Beer Town: Burnt Hickory’s Scott Hedeen rocks harder

One recent Saturday afternoon, a swarming, enthusiastic throng occupied most of the indoor and outdoor space around Burnt Hickory Brewery in Kennesaw, making it difficult to find a place to stand, and even more difficult to get a beer.

But Burnt Hickory president/brewmaster Scott Hedeen easily surfed the chaos of the brewery’s monthly “open house” — stopping to chat with Kennesaw mayor Mark Mathews before stepping to the makeshift stage to introduce Marietta musician Murray Attaway.

In April 2012, when I first came to Burnt Hickory, it was a fledgling “nano” operation, barely bigger than a home-brew rig. But I was impressed by Hedeen, a retired Emmy Award-winning TV cameraman and diehard music fan, who was inspired by the DIY ethos of punk rock.

Hedeen told me his plan was to start really small, break into the market and build a following, then build a bigger brewery. It’s taken a bit longer than he hoped — nearly three years.

BHB’s, strong, full-flavored core brands —Fighting Bishop Belgian-style triple, Ezekiel’s Wheel Pale Ale, Cannon Dragger IPA, Big Shanty Graham Cracker Stout — are beloved of beer geeks.

The limited-edition beers Hedeen made in tribute to favorite bands, such as the Germs, Jesus Lizard and Die Kreuzen, are now collectors’ items.

And in late 2014, the nano morphed into a micro with the installation of a new 20-barrel brew house, dubbed “Clementine,” that will allow BHB to make up to 4,000 barrels of beer a year.

“When I started, people told me there’s no way a nano brewery can work in Georgia with the laws here,” Hedeen said. “Yeah, I know that. I ran one for two-and-a-half years. Our best year as a nano brewery, we made 262 barrels. Now we’re going to make about 2,000.

“But in the beginning, it was never meant to be a successful business. It was designed to be my own version of beer school. And what I didn’t make in folding equity, I made in brand equity.”

In many ways, Burnt Hickory is a new brewery, mainly because the new equipment enables Hedeen and his crew to start keeping up with demand. Last week, they were busy bottling a big batch of the Didjits Blood Orange IPA, a popular spring seasonal.

“For a long time, I didn’t want to over-hype what we were doing, because I didn’t want somebody looking for beer that they couldn’t find,” Hedeen said. “But now the beer is out there, and we’ve sort of come out of our cocoon. Here’s the beautiful butterfly that is the new BHB.

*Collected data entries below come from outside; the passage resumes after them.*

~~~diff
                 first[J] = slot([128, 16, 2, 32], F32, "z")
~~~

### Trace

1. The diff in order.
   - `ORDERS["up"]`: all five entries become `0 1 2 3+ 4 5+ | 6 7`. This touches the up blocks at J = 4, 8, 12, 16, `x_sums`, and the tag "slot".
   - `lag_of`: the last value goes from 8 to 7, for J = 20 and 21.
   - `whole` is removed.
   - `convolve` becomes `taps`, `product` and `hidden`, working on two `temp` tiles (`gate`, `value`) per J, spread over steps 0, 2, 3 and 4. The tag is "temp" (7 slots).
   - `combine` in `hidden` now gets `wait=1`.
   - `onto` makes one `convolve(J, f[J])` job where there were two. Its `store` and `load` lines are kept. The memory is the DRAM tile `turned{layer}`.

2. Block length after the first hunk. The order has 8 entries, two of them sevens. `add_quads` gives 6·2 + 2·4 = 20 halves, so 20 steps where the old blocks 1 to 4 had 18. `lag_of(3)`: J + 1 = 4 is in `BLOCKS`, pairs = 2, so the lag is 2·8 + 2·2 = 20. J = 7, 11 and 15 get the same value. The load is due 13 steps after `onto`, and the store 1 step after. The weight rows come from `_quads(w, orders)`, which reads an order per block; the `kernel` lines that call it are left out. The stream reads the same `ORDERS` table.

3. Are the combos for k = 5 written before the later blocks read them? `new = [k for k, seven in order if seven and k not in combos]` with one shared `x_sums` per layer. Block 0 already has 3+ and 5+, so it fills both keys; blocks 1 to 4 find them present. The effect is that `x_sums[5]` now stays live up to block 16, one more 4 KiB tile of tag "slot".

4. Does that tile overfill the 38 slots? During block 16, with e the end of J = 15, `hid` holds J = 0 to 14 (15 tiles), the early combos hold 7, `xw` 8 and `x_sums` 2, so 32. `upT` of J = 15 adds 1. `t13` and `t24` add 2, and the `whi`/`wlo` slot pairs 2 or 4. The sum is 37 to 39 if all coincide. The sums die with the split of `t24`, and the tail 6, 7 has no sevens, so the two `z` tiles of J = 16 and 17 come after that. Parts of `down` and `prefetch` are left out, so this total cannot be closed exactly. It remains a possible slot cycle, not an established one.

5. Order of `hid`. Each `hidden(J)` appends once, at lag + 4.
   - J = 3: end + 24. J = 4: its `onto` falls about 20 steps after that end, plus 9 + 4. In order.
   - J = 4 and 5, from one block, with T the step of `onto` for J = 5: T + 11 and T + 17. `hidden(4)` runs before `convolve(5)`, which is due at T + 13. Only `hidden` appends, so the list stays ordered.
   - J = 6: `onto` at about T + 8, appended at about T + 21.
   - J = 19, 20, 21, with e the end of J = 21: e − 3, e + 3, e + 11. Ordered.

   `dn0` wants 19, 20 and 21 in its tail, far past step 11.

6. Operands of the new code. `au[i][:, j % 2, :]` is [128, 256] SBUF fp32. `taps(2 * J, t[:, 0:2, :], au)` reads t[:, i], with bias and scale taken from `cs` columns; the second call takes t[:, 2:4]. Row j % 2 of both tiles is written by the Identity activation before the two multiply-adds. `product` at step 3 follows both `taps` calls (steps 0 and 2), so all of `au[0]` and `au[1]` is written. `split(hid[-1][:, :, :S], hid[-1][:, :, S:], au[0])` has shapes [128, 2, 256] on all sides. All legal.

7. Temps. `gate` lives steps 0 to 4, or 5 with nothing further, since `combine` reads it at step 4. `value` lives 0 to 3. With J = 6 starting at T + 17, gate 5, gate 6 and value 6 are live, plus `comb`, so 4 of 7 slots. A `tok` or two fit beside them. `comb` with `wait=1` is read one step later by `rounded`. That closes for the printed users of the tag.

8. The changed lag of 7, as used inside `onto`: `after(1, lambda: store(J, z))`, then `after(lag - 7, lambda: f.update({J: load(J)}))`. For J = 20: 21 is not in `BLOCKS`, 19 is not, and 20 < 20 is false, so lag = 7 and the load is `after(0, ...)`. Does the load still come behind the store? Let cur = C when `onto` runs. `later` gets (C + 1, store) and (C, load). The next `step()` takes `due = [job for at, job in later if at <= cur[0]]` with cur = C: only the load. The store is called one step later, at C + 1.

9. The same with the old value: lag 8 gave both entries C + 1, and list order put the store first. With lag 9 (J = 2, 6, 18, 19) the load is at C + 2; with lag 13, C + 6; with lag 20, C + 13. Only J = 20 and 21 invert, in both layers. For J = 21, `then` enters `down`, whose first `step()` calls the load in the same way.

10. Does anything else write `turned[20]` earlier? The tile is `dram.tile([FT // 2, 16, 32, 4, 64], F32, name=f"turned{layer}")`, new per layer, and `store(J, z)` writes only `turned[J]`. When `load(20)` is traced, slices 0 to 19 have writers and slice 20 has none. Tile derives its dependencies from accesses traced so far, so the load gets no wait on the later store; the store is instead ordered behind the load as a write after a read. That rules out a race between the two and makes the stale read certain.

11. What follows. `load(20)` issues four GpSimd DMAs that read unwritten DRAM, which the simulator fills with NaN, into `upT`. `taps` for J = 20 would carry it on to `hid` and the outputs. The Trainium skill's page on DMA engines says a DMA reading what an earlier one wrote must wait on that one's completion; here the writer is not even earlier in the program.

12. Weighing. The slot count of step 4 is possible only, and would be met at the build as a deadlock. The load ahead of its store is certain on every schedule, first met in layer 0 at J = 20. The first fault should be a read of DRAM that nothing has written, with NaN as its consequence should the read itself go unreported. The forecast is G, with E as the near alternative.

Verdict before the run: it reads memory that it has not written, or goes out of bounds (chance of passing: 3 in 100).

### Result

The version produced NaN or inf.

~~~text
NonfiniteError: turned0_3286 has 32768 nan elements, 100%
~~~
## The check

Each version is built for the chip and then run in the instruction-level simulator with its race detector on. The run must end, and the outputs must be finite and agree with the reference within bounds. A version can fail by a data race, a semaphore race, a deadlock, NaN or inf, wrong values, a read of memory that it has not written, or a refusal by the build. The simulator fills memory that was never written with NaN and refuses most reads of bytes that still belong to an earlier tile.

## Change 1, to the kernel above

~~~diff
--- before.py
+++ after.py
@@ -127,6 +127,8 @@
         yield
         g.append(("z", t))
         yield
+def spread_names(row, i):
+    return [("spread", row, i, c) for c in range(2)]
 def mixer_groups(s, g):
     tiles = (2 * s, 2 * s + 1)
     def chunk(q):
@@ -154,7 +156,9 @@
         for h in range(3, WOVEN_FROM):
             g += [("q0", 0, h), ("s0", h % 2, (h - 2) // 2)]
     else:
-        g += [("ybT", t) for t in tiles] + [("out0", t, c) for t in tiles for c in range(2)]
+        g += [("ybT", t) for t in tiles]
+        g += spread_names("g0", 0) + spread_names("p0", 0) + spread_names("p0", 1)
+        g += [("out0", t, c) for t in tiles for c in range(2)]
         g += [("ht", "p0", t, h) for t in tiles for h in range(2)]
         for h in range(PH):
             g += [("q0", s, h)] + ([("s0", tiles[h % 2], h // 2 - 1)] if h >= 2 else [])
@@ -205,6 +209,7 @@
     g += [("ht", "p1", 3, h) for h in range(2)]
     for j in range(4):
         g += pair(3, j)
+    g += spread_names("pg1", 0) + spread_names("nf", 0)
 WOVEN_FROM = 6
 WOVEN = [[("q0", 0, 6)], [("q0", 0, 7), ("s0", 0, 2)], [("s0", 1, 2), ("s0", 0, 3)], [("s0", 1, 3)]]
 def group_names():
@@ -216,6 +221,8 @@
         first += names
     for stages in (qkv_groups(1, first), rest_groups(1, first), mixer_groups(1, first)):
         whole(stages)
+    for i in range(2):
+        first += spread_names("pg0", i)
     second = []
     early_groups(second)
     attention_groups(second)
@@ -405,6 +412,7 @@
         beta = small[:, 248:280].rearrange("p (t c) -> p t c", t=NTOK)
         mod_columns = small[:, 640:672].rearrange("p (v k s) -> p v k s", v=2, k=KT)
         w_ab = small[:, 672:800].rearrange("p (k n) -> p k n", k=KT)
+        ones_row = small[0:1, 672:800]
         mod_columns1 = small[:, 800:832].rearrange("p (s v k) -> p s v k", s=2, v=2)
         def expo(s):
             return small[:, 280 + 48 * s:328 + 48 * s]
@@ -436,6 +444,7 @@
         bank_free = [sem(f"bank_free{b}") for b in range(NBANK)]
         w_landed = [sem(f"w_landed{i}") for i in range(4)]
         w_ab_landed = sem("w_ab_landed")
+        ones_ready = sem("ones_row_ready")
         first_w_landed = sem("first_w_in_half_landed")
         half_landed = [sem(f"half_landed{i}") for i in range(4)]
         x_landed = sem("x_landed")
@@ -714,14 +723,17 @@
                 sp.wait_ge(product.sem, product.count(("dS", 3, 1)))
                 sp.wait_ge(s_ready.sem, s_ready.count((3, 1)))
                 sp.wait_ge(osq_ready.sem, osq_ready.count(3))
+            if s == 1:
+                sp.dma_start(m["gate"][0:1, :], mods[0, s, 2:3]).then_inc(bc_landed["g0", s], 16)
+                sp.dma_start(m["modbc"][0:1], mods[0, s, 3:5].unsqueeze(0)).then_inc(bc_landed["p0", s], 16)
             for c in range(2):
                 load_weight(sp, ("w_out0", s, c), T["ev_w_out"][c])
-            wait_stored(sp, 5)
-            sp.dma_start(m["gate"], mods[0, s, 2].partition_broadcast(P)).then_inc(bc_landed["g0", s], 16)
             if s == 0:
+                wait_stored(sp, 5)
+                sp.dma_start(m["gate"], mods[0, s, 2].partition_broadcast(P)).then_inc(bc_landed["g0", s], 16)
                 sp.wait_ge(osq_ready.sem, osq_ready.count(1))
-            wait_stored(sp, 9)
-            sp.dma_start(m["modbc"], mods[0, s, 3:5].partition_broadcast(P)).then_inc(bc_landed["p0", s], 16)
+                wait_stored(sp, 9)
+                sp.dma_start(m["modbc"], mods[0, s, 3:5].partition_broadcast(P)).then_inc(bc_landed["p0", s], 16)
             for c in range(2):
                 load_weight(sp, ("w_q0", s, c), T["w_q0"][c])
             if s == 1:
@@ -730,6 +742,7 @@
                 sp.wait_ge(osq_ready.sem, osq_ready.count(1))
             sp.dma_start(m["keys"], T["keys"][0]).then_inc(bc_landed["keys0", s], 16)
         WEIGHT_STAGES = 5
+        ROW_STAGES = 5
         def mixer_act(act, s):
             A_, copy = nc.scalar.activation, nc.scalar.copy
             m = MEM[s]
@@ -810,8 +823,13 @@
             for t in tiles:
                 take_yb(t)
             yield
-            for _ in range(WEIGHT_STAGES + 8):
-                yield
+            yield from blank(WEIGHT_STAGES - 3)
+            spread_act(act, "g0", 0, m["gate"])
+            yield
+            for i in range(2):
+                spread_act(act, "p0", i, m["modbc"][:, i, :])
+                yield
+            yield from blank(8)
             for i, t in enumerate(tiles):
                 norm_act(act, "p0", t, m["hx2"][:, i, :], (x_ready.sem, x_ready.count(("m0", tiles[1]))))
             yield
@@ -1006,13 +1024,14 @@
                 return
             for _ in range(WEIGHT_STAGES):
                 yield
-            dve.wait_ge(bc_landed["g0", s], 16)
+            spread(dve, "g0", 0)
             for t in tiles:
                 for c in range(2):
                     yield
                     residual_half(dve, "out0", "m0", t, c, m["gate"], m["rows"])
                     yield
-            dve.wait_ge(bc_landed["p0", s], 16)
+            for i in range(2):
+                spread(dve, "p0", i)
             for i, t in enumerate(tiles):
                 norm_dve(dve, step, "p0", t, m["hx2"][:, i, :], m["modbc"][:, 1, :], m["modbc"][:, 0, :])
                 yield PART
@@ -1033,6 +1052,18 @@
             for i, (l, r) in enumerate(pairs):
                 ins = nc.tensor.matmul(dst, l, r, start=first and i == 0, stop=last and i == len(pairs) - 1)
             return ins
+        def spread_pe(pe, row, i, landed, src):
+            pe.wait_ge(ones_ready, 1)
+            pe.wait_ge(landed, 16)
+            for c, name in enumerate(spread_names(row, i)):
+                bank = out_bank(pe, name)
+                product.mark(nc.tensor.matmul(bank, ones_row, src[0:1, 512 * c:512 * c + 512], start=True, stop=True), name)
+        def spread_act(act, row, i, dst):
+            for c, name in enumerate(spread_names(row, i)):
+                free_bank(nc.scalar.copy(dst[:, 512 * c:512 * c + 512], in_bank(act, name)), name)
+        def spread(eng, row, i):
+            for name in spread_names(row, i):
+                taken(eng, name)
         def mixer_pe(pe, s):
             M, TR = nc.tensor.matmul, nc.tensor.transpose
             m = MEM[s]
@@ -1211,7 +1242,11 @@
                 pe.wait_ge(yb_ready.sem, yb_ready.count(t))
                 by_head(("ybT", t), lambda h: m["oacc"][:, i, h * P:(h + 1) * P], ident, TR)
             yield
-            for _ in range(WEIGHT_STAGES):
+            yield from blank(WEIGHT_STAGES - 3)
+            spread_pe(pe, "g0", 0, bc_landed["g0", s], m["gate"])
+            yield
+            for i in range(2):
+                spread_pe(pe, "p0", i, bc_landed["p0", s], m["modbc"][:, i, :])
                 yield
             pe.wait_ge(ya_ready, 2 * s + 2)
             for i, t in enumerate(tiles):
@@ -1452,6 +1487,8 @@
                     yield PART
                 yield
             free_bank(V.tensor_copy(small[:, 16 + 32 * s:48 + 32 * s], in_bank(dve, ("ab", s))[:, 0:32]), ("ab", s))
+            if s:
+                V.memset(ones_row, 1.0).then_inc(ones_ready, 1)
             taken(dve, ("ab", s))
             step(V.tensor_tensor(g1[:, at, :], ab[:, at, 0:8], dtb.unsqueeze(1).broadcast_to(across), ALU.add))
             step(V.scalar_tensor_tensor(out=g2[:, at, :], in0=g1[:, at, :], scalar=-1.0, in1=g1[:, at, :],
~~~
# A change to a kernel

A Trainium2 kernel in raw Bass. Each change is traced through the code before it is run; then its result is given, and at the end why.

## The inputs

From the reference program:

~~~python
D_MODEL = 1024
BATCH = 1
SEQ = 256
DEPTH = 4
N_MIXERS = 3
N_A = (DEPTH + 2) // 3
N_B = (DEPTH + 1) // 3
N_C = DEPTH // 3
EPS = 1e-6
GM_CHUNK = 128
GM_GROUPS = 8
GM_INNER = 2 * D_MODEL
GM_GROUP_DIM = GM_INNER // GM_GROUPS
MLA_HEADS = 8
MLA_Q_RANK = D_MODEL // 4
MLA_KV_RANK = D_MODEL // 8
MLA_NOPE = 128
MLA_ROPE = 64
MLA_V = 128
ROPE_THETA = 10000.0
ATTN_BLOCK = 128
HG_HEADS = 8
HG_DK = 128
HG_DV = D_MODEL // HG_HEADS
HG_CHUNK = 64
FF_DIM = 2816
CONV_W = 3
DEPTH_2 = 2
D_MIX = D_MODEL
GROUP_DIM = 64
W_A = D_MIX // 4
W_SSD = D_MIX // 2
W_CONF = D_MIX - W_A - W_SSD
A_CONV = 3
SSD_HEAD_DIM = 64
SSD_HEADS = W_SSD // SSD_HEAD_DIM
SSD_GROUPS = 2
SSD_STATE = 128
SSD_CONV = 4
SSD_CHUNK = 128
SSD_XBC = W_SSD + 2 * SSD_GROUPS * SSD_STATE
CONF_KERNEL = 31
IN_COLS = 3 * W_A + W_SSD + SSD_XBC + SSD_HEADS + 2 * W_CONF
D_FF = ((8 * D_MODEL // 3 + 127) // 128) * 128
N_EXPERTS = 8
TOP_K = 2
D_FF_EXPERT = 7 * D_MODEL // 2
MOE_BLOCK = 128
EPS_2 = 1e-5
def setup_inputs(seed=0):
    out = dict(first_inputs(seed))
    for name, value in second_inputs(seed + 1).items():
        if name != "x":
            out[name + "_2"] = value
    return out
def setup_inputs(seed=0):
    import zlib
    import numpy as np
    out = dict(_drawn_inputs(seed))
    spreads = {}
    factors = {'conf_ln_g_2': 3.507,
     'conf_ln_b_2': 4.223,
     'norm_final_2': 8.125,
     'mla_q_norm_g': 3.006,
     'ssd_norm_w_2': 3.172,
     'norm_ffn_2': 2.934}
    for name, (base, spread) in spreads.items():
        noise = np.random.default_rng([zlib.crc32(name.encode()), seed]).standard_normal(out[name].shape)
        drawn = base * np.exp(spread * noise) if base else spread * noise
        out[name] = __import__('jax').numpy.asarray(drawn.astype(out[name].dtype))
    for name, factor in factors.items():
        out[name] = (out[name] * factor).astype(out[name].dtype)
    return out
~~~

“My idea was to build the brand, and we’re finally making it available. It’s almost kind of like a band. We recorded a demo, shopped it around, and everybody heard it. Now we finally have our major label record out. It’s our debut record, but everybody knows the songs. So the plan worked.”

As to the future, Hedeen, who always seems ready for a party, is looking forward to the next open house March 21 and Burnt Hickory’s third anniversary later in April.

“We’ll have our big anniversary party on April 25,” he said. “Last year, something like 1,000 people showed up. It was crazy. This year, we will be freeing the floodgates of all the beer we’ve stocked up.”